Looking at the sequential quarter comparison, Devon's first quarter 2003 production totaled 44.3 million barrels, so on a sequential quarter basis, second quarter production was up about 11.7 million barrels, or 26%. For both the year-over-year and the sequential quarter comparisons the Ocean merger was the big driver for production growth. For a sequential quarter combined company comparison, you must add the 3.9 million equivalent barrels that Ocean produced in the second quarter prior to the merger. That yields pro forma second quarter production of 59.8 million barrels, and that's essentially flat with first quarter pro forma production of 59.2 million barrels equivalent. These numbers are consistent with the guidance that we provided during the first quarter conference call.
Looking ahead, we expect production volumes to ramp up in the third and fourth quarters. The various development project that Jim discussed will contribute the volume that will increase our production in the second half of the year and we are affirming our previous guidance for third quarter production. We continue to expect third quarter production to total between 61 and 63 million barrels of oil equivalent. That will give us full-year reported production of between 224 and 229 million barrels of oil equivalent.
Moving now to oil and gas prices and although prices were down from first quarter levels, they remain very strong in the second quarter. Our floating price realizations, that is the prices realized on our unhedged volumes, improved relative to index prices. I'll cover just a couple of those. U.S. floating gas price realizations, averaged $5.05 per Mcf in the second quarter. That's just 35 cents less than NYMEX Henry Hub. Our Canadian floating gas price realizations, averaged 497 during second quarter, for 43 cents under the Henry Hub NYMEX index.
Our U.S. and Canadian floating oil price realizations also improved relative to NYMEX during the second quarter. The U.S. floating world class realizations averaged 28.14, that's 82 cents less than NYMEX and in Canada, our second quarter floating world class realizations averaged 24.64, or $4.32 under NYMEX.

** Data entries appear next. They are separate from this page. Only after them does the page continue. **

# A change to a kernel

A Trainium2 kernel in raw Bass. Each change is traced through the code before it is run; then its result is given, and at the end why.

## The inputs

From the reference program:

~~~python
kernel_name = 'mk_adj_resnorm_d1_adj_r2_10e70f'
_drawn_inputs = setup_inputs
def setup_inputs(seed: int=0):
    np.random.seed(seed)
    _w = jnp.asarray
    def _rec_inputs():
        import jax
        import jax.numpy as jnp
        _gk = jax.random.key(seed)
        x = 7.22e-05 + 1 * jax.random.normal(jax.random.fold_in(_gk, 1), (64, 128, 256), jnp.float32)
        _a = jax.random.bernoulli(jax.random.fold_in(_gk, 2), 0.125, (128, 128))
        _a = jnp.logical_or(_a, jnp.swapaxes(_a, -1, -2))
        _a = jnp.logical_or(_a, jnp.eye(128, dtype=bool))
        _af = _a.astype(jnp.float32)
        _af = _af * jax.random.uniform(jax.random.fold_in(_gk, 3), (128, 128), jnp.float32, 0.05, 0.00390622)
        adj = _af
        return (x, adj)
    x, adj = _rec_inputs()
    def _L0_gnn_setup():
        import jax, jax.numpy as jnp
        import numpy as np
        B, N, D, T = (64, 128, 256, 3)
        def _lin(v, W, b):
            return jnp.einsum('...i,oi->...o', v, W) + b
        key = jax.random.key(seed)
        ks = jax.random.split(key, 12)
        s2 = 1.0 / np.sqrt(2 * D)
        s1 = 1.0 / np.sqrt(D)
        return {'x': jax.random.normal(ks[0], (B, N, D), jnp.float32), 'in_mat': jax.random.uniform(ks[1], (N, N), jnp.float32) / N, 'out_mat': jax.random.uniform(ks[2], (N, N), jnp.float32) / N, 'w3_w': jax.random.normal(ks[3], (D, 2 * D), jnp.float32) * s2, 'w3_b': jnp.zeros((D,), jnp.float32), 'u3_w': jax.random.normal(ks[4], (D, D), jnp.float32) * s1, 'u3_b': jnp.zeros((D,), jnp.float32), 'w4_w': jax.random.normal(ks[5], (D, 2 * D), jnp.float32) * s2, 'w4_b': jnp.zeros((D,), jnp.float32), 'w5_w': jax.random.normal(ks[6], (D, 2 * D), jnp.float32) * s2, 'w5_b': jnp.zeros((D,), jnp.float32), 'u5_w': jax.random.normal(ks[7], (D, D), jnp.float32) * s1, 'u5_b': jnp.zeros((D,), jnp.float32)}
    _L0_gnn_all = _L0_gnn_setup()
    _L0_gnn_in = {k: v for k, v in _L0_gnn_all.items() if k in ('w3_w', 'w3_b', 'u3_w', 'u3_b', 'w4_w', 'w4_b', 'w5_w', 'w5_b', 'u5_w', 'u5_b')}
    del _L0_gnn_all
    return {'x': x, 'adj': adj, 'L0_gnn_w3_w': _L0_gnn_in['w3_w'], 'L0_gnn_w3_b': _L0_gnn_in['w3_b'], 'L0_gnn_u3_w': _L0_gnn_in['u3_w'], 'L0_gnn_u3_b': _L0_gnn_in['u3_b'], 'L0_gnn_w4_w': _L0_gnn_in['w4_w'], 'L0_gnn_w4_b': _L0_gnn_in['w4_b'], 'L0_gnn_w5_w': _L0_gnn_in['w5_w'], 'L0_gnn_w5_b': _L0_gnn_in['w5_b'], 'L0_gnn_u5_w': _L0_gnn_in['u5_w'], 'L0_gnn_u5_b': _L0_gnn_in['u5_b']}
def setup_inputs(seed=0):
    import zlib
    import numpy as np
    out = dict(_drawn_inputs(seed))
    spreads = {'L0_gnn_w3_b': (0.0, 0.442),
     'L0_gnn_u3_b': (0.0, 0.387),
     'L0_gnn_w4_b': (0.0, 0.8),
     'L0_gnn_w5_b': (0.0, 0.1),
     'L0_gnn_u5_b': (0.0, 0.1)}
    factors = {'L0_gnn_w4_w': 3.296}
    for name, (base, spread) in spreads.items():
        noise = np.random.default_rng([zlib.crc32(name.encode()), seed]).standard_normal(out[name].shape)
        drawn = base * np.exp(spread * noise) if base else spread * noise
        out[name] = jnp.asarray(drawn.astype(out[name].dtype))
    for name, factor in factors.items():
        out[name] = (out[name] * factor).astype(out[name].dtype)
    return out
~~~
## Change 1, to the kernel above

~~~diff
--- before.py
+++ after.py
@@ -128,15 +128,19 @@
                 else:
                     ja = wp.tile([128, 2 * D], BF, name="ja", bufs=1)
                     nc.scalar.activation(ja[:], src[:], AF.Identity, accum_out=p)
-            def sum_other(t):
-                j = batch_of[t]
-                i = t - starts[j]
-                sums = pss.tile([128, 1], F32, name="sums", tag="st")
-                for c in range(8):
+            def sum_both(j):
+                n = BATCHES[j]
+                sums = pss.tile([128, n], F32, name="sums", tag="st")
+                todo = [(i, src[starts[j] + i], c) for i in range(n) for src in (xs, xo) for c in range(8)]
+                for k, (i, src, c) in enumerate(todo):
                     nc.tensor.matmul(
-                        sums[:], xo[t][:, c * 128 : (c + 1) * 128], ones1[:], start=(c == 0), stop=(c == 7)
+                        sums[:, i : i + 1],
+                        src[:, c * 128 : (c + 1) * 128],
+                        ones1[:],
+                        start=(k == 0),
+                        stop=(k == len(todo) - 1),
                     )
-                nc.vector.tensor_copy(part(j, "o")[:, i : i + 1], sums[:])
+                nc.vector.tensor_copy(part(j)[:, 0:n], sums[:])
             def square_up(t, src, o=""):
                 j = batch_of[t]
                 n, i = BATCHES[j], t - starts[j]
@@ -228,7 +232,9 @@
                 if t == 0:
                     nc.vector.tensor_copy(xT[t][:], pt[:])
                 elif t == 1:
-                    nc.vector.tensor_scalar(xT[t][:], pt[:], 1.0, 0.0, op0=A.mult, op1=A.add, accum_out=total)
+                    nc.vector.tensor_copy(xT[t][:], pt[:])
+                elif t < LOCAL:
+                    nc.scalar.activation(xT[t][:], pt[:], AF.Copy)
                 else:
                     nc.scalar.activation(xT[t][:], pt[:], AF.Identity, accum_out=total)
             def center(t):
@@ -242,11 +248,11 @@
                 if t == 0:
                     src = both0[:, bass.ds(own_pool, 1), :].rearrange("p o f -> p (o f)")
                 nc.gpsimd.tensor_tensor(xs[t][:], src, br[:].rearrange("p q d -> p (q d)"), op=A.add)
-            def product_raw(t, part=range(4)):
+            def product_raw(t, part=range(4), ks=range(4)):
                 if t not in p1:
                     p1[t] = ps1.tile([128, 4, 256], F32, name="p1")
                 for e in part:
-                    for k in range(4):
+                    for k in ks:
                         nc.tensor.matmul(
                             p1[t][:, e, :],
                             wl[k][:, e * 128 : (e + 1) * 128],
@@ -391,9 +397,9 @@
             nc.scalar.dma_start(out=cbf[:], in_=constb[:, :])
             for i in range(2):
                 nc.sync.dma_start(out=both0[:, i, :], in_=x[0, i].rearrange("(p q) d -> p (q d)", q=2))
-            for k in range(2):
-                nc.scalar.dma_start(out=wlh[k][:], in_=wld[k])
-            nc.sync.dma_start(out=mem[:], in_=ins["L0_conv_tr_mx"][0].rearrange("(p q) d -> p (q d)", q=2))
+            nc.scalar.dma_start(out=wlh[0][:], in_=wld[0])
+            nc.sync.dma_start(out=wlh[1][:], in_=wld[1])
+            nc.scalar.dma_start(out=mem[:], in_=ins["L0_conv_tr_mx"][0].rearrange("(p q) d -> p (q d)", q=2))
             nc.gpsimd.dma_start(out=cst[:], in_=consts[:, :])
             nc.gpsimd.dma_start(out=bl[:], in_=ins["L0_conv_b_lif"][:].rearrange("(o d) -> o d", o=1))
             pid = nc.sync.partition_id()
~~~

Before we move to expenses, I want to point out the contribution of our marketing and mid-stream operations. Second quarter marketing and mid stream revenues were 335 million. When you back out the associated operating expenses, you'll find that we had second quarter marketing and mid stream margins of $58 million. That's about $7 million better than our expectation, due largely to higher NGL prices, but this is about the third or fourth quarter in a row that our marketing and mid-stream division has out-performed our guidance. We now expect the marketing and mid stream division to generate more than $230 million of margin in 2003 and based upon the cash flow multiples at which mid stream assets typically trade, we've been told by more than a few investment banks that our mid stream business would be valued on a stand-alone basis at about $2 billion. When people are looking at our per-barrel measures of expenses and indebtedness they often overlook the fact that we have such a significant mid-stream business.
Moving to expenses, most items were in line with our guidance. I'm going to cover just a few items that varied from our expectations where that had unusual or nonrecurring components. The first one I want to touch on is lease operating and transportation expenses. In aggregate those totaled $274 million in the second quarter. That works out to $4.89 per barrel equivalent. That compares to the midpoint of our full-year guidance of $4.52 a barrel. The biggest drivers were higher than expected well workover expenses, higher than expected fuel and electricity costs, and the adverse effect on LOE of the strengthening Canadian dollar relative to U.S. dollar.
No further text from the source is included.